En cuanto a la parte épica de la novela, aquella que trata con singular alarde de fortaleza y amor patrio, las hazañas guerreras de La Legión desde su Fundación en 1920, hasta el “Desembarco de Alhucemas” y la consiguiente y anhelada Paz de la ya larguísima Campaña de Marruecos, que tanta sangre y desolación causó en millares de hogares españoles, Maciá Serrano , con su gran estilo literario y ajustándose a la realidad de los hechos heroicos constatados, llevados a cabo por La Legión, los describe en forma magistral en las muy reconocidas páginas de su obra. Por dichas páginas pasan como un virtual caleidoscopio que nos viene a llevar al día en que tuvieron lugar y al escenario bélico y agreste en que se dasarrollaron . Acciones y hechos de armas de tan claro recuerdo en los anales de La Legión como: El Socorro a Melilla, El Blocao de la Muerte, Ras Tikermín, Uisán, Tazarut, Tizzi-Assa, Sidi Mesaud, Koba Darsa, Tafersit, Dar Akobba, Xeruta etc. hasta culminar en el desembarco de Alhucemas. Nos dice Maciá “ El día 8 de Septiembre de 1925, más de quinientos cañones vomitaban su fuego y estruendo y la aviación dejaba caer el suyo cuando el sol de Alhucemas aún no había levantado el amanecer”- La Legión da el grito de ¡adelante! y este grito de muerte recorrió todas las banderas, las de la Zona Oriental y la Occidental, todo Marruecos. Y un nuevo ánimo ya fulgurado en los velos de la muerte ensombrecía la faz heroica del Tercio y sus legionarios”. Finalizada la Campaña y con el Tratado de Paz (10 de Julio de 1927) la Legión enterró a sus muertos, replegó sus guiones, hechos jirones por la gloria acumulada sobre sus invictos tafetanes y se replegó a sus acuartelamientos principales en ambas Zonas del Protectorado: Tahuima, en la Oriental y Dar-Riffien en la Occidental, para continuar su permanente vela de armas de afán y servicio a España.
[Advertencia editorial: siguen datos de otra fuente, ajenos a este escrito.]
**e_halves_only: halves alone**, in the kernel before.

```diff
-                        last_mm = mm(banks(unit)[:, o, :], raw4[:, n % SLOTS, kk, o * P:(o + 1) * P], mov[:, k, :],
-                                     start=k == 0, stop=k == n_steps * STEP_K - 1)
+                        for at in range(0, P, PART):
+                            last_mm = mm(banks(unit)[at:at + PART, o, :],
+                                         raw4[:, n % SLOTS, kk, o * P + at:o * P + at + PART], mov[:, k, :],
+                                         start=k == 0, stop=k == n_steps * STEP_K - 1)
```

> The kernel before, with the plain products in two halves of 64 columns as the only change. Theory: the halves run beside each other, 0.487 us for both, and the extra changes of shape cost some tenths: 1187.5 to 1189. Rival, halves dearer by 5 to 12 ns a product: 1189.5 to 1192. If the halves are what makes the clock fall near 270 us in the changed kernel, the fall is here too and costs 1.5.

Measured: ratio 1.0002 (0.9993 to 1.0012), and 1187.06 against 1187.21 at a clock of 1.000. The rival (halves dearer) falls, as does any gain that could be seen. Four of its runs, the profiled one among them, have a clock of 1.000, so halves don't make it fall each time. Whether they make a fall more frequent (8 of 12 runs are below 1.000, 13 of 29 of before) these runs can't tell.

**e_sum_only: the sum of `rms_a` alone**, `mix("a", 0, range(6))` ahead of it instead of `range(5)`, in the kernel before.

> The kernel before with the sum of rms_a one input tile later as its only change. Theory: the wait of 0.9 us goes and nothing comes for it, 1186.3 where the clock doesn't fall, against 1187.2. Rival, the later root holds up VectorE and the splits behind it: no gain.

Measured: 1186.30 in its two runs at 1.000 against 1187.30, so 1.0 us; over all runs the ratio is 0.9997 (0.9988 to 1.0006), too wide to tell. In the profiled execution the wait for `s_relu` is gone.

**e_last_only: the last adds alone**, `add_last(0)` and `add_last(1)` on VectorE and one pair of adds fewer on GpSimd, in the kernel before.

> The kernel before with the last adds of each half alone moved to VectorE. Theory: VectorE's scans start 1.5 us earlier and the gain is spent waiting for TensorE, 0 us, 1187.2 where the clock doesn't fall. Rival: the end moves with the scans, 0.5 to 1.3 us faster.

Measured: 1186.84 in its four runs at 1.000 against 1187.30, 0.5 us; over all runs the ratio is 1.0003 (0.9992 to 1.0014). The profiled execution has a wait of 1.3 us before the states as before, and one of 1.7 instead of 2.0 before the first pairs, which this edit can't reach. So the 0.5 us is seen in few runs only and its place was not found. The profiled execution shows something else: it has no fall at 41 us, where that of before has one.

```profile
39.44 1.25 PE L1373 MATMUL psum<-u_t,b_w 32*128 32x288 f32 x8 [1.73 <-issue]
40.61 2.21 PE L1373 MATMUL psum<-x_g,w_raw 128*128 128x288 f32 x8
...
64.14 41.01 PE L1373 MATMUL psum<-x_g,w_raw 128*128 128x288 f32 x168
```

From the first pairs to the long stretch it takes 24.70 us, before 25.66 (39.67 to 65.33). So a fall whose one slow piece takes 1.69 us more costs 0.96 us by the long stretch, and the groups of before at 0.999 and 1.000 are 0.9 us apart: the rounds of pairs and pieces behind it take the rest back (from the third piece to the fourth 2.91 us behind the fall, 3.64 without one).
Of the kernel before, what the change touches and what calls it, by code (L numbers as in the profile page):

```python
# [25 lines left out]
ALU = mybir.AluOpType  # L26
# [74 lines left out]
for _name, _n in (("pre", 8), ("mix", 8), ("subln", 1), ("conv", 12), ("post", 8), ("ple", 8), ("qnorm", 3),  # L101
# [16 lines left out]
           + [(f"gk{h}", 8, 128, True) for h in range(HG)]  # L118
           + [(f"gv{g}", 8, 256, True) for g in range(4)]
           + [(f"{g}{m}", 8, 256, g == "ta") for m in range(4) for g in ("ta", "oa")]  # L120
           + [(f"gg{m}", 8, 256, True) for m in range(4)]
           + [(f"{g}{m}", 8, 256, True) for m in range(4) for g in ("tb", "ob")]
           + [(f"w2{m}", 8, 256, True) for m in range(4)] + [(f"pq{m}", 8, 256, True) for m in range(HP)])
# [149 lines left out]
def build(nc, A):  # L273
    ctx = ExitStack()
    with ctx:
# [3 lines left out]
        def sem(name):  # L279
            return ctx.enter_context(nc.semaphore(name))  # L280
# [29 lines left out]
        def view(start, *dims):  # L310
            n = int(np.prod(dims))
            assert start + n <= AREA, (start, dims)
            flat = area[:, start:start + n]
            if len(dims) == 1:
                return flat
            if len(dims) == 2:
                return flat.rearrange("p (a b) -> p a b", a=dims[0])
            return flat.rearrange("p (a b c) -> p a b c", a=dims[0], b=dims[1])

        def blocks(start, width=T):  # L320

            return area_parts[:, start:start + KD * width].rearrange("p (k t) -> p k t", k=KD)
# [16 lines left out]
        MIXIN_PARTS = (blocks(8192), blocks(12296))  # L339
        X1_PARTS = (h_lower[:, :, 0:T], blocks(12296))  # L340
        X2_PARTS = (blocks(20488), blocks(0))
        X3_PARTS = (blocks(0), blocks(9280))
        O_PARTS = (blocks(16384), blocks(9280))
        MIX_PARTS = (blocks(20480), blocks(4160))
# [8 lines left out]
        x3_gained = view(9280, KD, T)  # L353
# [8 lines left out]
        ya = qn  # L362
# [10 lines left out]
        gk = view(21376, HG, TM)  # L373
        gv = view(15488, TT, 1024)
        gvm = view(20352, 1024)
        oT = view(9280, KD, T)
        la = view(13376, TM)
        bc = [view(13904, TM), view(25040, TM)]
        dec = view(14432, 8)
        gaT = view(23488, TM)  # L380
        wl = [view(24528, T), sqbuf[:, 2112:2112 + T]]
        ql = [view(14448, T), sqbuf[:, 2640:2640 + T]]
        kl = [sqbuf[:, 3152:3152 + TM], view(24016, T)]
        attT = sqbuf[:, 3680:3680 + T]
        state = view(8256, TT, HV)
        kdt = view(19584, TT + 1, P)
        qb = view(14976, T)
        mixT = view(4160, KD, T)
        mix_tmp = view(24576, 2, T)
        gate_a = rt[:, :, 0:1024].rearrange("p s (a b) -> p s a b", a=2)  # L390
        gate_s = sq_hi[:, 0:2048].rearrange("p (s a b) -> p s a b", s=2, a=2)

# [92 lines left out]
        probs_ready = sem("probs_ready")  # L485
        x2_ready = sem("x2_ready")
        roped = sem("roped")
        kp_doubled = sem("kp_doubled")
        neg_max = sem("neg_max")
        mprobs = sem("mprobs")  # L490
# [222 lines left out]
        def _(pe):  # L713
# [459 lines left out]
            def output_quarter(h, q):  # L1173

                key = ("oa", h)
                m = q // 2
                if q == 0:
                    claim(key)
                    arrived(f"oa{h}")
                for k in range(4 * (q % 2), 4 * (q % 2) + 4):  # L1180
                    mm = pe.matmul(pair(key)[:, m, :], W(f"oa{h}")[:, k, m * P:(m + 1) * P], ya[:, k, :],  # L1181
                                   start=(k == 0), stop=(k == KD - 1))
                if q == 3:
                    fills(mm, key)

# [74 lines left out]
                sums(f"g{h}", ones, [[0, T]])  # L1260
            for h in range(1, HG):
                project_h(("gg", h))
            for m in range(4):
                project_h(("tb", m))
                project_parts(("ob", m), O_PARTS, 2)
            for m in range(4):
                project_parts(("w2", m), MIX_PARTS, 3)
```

En resumen y como colofón “LA LEGIÓN DESNUDA” de Antonio Maciá Serrano, es, como he venido reiterando a lo largo de las líneas precedentes, una gran novela histórica de la primitiva Legión, escrita, con una gran belleza literaria y con un gran rigor documental e histórico, tan sólo posible en alguien que llevó con honor la franciscana camisa legionaria y supo imbuirse de la historia y la liturgia que avalan a tan esclarecida Fuerza de Choque. (2)
NOTAS
1. La anécdota que refleja Maciá en su obra es auténtica, lo único que hace es cambiar el nombre a Fernández Blázquez, toda vez que el legionario colombiano que enseña a escribir, con ortografía y todo, al cabo Martín Peña se llamaba Luis María Crespo de Guzmán, joven colombiano de buena familia, que había estudiado Derecho en la Universidad de Popayán, y que se alista al Tercio con el nombre supuesto de Carlos Angulo Rebolledo. Crespo de Guzmán llegaría a Capitán Legionario, con cuyo empleo y al frente de su Compañía falleció en una acción heroica al inicio de nuestra Guerra Civil. Creado el empleo de Comandante Legionario por Decreto de S.E. El Generalísimo de fecha 4 de Enero de 1937, Crespo de Guzmán sería promovido a Comandante a “ Título Póstumo”.
2. Una vez escrito el presente artículo, me entero que la Editorial “Librería Hispania Ediciones” acaba de reeditar “LA LEGIÓN DESNUDA”. Lo celebro, a la par que felicito a la citada Editorial, pues, como he intentado demostrar en el presente artículo, es una gran obra cuya lectura va a llenar de satisfacción a todos los amantes de la historia de La Legión, en sus primeros y difíciles tiempos fundacionales.